Common open source software (OSS) / venture capital (VC) metrics are flawed.
This surprises no one; metrics are hard.
Since starting a company
around a pre-existing community OSS project,
I’ve had many conversations on this topic.
I’d like to share two prototypical conversations that show the need for nuance below.
One about hockey stick growth, and the other about GitHub stars.
Startup Founder asks about Hockey Stick Growth
Another startup founder wanted to drive adoption to his product by creating an
open source project that quickly took off and was curious about how to rapidly
get project-market fit.
SF: Dask seems really successful. How did you quickly get traction with the open source community?
Me: We didn’t. Dask is the result of six years of listening and diligent community service.
The full community-based OSS timeline doesn’t make make sense for a for-profit company.
He went on to ask about rapid, hockey-stick growth.
SF: Well, along that journey, what happened that cause you go finally achieve hockey-stick growth?
Dask grew organically. See my post on Estimating Users and our weekly unique IPs to API documentation (my preferred metric)
I usually call this growth curve “organic growth” or “natural growth”,
which I think reflects a far more stable community of users with deep
understanding between the user and developer communities.
We need to find a way to make organic growth cool again. Rather than
Hockey-stick growth we can call this Scimitar growth? 🙂
Venture Capitalist asks about Github Stars
In another conversation a VC investor trying to evaluate Dask’s popularity asks
about GitHub stars.
VC: So how popular is Dask? How many GitHub stars do you have?
Me: It’s hard to count, as an ecosystem project Dask affects dozens of other projects.
We also don’t spend our time trying to collect stars
VC: Yeah, but how many stars?
Me: Sigh, maybe 7k in the main repo, 2k each in a few sub-repos,
and then another 5k each across various sister projects like RAPIDS, Prefect,
VC: I guess that’s ok
Me: But a better metric is probably that 5% of Python users use Dask
(according to the PSF survey, which is biased towards people who care).
So any company that has 20 Python users has a decent chance of using Dask
internally. Apache Spark is 2-3x higher, Apache Hadoop slightly higher,
and Apache Hive slightly less, Apache Beam about 5x less.
Dask is by far the most popular non-JVM parallel computing framework in Python ever made.
I don’t know a better metric than GitHub stars that one can get immediately on the open internet.
I don’t envy investors. Rapidly assessing the commercial potential of highly
technical software is hard. It’s rare to find individuals with dual
expertise in distributed systems and business acumen.

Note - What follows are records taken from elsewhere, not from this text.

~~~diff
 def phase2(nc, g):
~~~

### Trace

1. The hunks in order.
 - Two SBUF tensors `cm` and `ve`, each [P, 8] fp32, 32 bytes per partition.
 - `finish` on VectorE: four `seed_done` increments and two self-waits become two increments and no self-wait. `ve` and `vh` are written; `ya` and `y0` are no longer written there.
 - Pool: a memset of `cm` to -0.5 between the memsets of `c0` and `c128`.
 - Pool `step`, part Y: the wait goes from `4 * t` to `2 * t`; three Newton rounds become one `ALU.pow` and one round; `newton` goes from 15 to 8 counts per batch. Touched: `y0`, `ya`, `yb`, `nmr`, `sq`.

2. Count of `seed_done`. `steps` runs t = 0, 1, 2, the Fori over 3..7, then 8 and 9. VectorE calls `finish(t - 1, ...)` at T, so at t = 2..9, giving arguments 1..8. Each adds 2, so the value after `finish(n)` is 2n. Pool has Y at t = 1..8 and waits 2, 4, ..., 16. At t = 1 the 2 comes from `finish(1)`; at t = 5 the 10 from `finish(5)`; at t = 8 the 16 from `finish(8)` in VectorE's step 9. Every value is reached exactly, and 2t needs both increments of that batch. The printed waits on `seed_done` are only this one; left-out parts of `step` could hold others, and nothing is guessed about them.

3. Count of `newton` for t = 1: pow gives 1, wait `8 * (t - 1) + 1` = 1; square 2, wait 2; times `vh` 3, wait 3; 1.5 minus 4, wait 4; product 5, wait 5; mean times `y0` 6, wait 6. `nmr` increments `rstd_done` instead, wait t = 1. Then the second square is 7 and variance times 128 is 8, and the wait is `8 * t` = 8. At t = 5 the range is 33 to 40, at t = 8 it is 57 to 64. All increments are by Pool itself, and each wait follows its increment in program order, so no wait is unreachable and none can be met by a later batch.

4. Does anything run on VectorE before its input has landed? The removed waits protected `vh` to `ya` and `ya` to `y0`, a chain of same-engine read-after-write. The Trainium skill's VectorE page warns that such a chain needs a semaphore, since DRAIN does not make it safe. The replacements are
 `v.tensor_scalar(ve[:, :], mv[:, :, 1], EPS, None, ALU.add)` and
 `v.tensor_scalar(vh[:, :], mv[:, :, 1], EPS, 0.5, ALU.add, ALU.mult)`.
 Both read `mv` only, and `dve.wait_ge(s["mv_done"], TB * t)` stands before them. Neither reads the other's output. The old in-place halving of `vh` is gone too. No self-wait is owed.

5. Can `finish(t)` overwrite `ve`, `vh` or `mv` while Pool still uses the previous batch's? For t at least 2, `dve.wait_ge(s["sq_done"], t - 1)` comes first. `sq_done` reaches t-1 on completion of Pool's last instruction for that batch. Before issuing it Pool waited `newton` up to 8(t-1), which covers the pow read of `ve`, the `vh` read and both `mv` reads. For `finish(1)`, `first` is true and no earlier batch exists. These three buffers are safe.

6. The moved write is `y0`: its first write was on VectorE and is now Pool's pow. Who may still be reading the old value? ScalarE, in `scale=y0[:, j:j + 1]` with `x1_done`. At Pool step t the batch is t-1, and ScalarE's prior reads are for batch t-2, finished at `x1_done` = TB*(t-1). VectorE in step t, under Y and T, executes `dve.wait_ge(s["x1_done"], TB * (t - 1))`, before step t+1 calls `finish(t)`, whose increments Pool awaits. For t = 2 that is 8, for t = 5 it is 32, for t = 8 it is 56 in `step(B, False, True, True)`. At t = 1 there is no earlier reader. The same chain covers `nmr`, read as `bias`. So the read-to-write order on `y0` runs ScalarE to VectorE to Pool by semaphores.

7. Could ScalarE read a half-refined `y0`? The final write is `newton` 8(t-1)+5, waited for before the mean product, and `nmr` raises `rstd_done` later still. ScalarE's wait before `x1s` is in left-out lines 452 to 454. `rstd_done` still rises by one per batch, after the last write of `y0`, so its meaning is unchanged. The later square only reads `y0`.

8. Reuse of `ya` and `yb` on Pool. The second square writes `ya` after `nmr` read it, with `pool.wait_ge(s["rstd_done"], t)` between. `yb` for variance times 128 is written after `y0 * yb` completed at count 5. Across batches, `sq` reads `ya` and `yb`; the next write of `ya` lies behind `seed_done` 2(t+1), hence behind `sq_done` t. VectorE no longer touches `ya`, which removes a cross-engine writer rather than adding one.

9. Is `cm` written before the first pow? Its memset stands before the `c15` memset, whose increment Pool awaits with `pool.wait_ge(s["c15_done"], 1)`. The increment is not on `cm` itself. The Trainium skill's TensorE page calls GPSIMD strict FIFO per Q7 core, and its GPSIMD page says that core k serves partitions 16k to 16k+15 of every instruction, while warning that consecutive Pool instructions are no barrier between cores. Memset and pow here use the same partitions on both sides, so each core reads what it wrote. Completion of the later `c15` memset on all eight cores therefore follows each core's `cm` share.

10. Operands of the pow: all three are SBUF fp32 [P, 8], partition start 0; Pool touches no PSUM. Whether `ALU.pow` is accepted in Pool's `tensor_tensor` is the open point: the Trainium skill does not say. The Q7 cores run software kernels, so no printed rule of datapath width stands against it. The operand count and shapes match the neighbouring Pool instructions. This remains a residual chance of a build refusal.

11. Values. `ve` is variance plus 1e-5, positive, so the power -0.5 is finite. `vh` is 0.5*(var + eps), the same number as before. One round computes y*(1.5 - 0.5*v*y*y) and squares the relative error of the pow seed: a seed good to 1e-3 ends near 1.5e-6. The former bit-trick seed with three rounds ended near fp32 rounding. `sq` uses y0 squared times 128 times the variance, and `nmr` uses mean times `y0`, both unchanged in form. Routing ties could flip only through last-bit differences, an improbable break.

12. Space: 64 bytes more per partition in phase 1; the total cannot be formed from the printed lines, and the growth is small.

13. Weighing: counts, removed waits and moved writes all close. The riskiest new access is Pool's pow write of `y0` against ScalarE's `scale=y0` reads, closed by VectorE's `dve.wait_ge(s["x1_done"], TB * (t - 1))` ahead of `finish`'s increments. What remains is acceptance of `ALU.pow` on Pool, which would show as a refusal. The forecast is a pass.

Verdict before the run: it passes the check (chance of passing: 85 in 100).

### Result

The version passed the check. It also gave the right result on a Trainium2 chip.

Still, the star metric makes me less-than-happy. It’s a measure of hype, not of use, or of utility.
In the specific case of Dask, hockey stick growth among users is no longer
possible. We’ve reached user penetration that’s already pretty high (the 5%
number is for all Python users, including web developers, and people who will
never touch big data). The thing to think about now is company adoption.
Just because some data scientist is using Dask inside of every Fortune 50
company doesn’t mean that those companies use Dask throughout. That metric is
Regarding stars, most of the excitement around Dask today is indirect. It’s for
sister projects like RAPIDS, Prefect, Pangeo/Xarray, XGBoost, and so on that
Dask supports. As a community project, Dask tries hard to blend in
and support peer projects. This integration is the strength of community
software. Dask and many other OSS projects strengthen the collective weave of
PyData. We’re less like a monolith, and more like carbon fiber. Hat tip to
similar computational projects Arrow, RAPIDS, Numba, and Numpy all of whom work
tirelessly on standards and open integration.
I fundamentally believe that pragmatic sustainable software is better built
organically and collectively. I am curious what metrics might capture these
more community-supportive behaviors.